VQSR for multiple small target sequencing samples

Hi,
We are developing analysis pipeline for our small target sequencing samples (target coding exons of 30 genes). We have 84 samples, sequenced from one lane of GAII. There are around 100 ~ 200 variants in one sample. From the best practice, the way to do it is to call variants on 84 samples together, then use VQSR on one single vcf to do soft filtering. I feel the number of variants (maybe still hundreds of variants) will be not enough for training the model. Instead of calling variants on 84 samples together, I called variants on each sample and then do VQSR on 84 vcf files, the VQSR was passed through and get better results compared with hard filtering.
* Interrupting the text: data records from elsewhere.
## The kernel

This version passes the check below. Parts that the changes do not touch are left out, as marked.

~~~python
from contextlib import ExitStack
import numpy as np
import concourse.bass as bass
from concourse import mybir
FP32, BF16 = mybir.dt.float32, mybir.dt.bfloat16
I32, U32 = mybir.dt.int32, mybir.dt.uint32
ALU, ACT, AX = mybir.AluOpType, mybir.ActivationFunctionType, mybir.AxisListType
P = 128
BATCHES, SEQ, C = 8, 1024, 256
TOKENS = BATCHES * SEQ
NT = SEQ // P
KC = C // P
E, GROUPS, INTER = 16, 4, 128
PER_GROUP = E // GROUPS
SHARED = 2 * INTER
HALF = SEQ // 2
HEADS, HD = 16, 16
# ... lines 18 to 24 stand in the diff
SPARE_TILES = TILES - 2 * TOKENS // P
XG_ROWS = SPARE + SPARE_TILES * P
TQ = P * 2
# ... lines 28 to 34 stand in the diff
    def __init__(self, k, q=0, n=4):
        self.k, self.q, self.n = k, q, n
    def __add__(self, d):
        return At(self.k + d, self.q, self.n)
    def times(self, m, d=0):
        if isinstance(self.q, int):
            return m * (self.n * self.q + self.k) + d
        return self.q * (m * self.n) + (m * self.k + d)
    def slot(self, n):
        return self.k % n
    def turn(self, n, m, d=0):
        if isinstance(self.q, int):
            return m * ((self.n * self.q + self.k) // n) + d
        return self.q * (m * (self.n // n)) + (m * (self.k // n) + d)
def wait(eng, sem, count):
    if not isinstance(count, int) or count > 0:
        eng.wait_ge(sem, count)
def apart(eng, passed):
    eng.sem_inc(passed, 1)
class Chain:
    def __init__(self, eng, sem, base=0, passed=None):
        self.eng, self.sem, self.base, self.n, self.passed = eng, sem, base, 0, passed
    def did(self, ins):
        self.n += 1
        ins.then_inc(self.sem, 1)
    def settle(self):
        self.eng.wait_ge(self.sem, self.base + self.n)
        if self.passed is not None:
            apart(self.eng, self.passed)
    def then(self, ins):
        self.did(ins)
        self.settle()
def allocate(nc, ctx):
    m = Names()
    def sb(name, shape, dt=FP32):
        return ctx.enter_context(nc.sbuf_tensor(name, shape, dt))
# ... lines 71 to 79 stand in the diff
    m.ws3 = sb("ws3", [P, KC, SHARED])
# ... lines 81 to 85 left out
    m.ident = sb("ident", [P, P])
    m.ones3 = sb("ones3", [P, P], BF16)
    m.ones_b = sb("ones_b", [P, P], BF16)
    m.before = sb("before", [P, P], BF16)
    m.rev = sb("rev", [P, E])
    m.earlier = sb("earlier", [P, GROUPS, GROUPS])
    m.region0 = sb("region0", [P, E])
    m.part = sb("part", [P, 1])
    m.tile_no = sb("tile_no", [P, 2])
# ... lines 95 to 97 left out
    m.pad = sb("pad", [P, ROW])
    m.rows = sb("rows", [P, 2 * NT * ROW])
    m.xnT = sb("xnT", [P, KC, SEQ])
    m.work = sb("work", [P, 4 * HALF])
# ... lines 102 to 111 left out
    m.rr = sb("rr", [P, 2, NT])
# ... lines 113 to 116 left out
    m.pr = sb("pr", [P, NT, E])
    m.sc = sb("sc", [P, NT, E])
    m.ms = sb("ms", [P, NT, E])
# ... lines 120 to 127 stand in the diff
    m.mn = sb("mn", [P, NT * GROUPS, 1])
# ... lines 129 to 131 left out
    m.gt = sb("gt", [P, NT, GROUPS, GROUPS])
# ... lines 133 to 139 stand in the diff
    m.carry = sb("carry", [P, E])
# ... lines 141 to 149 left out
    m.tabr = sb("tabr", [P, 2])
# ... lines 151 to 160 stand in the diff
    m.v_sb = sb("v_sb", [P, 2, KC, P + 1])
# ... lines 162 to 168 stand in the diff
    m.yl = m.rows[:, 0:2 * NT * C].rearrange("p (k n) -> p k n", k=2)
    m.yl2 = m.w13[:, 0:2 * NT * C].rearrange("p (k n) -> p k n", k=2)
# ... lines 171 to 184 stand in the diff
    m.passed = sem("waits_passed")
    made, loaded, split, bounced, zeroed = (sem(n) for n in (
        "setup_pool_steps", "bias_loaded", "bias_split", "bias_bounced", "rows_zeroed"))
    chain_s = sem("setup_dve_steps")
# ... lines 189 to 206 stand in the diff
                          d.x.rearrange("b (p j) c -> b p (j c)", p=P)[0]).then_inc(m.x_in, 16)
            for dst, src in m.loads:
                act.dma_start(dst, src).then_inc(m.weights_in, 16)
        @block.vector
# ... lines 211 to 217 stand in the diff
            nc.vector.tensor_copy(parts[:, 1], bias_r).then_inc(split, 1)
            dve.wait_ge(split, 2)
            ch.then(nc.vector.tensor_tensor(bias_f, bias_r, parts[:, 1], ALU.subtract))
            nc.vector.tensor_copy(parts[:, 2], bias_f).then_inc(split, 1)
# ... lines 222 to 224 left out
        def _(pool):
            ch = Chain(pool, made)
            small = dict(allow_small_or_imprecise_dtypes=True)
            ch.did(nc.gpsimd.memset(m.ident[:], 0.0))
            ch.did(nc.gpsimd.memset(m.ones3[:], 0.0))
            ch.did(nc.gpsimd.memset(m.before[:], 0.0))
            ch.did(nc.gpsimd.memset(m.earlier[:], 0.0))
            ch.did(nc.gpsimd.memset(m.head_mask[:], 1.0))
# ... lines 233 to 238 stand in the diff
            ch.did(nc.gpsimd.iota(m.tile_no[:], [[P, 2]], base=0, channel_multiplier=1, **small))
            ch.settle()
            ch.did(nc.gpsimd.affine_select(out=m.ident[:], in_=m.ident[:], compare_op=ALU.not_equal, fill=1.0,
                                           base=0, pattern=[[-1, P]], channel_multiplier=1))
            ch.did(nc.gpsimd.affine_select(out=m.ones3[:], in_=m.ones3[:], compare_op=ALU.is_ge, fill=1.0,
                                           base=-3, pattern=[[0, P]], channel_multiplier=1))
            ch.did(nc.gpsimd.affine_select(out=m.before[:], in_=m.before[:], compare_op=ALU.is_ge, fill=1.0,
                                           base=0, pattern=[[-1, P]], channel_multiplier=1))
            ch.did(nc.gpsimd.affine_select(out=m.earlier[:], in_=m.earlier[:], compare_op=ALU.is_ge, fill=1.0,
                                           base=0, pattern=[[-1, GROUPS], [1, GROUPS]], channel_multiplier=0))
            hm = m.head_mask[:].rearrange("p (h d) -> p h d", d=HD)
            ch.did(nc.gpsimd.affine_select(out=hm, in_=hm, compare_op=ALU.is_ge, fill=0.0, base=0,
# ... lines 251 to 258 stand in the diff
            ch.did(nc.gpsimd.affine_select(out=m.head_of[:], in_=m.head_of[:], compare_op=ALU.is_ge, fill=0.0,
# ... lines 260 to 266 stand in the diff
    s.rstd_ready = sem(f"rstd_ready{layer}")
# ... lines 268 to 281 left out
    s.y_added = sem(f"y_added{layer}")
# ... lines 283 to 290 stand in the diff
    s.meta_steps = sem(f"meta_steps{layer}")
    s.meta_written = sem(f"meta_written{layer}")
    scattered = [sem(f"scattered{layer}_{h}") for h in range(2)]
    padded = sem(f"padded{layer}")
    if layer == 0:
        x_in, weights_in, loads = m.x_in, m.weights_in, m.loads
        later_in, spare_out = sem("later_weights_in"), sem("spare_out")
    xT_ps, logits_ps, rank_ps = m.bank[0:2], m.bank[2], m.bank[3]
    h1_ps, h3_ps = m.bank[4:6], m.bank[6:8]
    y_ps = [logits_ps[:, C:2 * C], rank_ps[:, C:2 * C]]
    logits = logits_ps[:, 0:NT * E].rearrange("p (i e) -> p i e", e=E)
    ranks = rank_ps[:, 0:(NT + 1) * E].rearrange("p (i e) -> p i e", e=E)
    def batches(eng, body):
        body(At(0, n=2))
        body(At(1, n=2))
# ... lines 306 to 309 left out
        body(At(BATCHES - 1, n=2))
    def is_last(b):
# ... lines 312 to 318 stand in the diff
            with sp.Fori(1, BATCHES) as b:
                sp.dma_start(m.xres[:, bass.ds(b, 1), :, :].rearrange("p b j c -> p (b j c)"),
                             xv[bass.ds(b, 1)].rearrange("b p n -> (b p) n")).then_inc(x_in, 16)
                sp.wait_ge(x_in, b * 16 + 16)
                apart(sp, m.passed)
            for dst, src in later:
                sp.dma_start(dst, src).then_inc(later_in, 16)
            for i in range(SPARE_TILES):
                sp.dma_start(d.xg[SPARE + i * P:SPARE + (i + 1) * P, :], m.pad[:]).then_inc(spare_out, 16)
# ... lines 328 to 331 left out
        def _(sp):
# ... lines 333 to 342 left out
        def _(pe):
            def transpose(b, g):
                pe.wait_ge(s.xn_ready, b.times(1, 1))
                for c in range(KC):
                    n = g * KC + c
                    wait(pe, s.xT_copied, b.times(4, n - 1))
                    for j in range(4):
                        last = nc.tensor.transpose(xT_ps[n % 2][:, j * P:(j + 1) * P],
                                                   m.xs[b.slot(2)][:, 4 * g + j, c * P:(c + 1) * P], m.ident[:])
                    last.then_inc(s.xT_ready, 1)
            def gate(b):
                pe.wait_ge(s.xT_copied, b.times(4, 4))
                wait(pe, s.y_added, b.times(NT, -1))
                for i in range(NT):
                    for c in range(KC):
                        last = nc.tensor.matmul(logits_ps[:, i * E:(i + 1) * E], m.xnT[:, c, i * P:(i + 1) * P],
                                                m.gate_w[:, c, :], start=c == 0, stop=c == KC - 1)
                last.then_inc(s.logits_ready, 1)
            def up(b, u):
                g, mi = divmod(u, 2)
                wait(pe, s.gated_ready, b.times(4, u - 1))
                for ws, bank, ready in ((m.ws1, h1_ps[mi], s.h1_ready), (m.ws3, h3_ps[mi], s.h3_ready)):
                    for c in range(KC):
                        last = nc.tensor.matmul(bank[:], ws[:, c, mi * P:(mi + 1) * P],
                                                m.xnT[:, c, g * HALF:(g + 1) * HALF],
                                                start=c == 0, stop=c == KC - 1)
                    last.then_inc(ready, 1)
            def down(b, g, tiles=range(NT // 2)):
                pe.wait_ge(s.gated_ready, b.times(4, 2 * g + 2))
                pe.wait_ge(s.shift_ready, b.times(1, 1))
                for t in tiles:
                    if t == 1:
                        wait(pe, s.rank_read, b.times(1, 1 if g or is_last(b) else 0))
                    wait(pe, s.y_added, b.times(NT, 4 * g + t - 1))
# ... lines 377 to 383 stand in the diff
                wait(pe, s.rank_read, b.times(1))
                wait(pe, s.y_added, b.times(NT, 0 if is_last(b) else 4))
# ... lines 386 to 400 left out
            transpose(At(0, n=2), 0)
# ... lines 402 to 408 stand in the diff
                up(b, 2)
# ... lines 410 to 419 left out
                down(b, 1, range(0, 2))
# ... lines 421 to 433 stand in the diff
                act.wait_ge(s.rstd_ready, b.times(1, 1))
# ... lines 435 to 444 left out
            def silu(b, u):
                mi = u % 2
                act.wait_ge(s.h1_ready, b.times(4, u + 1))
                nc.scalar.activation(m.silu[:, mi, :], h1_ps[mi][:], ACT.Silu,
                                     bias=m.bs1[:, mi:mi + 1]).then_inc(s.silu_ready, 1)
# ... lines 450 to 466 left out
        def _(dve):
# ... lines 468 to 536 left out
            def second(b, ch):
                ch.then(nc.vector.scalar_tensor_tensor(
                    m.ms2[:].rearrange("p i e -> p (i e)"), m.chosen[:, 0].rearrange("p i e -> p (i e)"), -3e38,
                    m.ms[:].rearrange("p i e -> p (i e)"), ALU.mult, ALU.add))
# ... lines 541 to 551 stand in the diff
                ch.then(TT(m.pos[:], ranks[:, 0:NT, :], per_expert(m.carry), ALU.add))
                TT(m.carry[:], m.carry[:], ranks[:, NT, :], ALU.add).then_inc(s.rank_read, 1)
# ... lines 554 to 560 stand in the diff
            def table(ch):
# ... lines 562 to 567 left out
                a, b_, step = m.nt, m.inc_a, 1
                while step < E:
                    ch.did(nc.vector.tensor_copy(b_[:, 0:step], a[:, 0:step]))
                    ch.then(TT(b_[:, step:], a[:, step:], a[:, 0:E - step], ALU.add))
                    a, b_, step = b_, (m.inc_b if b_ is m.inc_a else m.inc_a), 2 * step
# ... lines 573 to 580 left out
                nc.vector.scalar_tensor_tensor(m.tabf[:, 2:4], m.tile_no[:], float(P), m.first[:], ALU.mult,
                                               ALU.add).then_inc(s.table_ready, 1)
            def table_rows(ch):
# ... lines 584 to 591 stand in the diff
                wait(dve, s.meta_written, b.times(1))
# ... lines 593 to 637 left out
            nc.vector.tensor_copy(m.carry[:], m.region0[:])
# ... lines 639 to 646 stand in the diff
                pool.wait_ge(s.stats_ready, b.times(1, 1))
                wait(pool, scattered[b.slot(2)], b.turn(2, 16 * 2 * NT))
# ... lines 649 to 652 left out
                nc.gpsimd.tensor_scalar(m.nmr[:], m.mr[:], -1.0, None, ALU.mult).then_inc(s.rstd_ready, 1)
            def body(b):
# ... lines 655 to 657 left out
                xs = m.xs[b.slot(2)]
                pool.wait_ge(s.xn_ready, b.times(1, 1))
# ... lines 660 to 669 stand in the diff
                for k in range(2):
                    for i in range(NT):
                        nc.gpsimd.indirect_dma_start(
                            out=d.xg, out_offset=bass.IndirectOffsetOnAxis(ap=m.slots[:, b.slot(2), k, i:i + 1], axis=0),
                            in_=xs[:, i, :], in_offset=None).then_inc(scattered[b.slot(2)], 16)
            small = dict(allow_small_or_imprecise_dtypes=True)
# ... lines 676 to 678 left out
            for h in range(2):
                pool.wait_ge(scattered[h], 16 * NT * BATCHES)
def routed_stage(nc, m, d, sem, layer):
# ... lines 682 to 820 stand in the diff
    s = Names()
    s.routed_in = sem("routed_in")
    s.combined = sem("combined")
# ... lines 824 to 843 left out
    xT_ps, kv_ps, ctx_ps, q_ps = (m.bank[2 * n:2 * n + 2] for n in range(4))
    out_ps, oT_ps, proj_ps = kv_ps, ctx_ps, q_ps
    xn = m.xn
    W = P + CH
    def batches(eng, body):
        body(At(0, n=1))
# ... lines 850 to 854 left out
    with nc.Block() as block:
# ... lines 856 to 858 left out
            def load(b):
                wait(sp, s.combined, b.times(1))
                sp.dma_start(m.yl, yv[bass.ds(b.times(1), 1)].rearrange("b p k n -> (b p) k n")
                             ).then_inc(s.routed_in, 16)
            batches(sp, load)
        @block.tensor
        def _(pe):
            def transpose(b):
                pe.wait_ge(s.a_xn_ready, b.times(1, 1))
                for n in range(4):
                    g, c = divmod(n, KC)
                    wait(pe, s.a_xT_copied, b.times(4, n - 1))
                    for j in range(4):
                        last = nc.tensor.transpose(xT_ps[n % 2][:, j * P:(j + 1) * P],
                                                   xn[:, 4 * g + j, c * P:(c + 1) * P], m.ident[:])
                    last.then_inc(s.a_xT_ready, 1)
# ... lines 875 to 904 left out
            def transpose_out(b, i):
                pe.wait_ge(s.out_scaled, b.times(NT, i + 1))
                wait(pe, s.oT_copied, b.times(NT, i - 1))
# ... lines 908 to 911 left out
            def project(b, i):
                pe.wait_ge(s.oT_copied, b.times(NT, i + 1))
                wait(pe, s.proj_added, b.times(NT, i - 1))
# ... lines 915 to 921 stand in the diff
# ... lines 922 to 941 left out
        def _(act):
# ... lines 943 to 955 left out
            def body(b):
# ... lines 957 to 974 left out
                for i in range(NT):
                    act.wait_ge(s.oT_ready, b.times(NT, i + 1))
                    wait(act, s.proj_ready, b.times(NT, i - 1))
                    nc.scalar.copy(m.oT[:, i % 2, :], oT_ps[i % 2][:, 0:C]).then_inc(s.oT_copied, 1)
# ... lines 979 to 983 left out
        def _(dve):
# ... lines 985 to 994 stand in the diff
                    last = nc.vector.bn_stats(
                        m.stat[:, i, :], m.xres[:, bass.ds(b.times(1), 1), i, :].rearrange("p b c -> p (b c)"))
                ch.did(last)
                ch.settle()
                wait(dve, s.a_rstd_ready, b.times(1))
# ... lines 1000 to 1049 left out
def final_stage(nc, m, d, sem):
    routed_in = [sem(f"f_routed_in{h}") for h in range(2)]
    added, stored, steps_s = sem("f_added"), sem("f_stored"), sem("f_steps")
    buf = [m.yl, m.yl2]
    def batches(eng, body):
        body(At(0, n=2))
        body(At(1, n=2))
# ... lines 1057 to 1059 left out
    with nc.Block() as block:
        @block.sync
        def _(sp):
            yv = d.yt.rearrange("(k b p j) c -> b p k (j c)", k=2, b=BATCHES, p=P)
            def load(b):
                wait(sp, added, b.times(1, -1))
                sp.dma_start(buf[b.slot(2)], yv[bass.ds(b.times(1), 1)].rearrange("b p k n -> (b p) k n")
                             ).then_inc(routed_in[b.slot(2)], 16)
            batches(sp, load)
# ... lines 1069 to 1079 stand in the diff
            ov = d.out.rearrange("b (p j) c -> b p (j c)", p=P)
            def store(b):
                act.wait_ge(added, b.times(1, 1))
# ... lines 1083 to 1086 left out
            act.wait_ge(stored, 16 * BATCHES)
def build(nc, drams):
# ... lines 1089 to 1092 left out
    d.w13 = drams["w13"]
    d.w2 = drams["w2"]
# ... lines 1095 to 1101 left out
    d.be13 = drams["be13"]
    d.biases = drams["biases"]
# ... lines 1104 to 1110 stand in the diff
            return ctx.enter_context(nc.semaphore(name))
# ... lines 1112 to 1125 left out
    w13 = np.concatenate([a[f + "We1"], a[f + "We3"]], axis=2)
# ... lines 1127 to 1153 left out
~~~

I just wonder whether my way is reasonable?

Thanks in advance for the comments

Best Answers

Answers

  • ebanksebanks Broad InstituteMember, Broadie, Dev ✭✭✭✭

    No, this is not at all right. It goes against everything we recommend in the best practices.
    You should call all of your samples together, not separately, and run hard filtering instead of VQSR.

  • ying_sheng_1ying_sheng_1 Member ✭✭

    Thanks for quick answer. Yes, I am not following the best practices. However, this is a special case (or I think). All the samples are from non-related person. Each sample was sequenced very deep (over 1000x). The variants called on each sample should be reliable. The common variants among different samples shouldn't be treated as redundant variants. This can be a way to rich up number of variants for the small samples. And the diagnostic plot and results looks OK. It is better than results from hard filter. So, what's the plus of multi-sample variant calling? Or what's wrong consequence can coming out from this approach? Thanks a lot.

  • ying_sheng_1ying_sheng_1 Member ✭✭

    I am sorry I might not explain this clearly. When I ran VariantRecalibrator, I input multiple raw snp vcf files. So I am not calling variants on multiple samples, but when training Gaussian mix models, I used data from multiple samples. And in the last step of ApplyRecalibration, I applied model (recall, tranch files) on single sample. The only thing is although I chose 99% percent of sensitivity in the ApplyRecalibration, I can not get that for single sample. This might because of training and applying are on different sets. I am just not sure whether this way is reasonable.

  • ying_sheng_1ying_sheng_1 Member ✭✭

    Could I get some idea at:

    What are the bad things by using multiple VCF files (each VCF file is generated by calling variants from one BAM file) in variantRecalibrator, instead of using one VCF (called variants from multiple BAM files) in variantRecalibrator?

    thanks!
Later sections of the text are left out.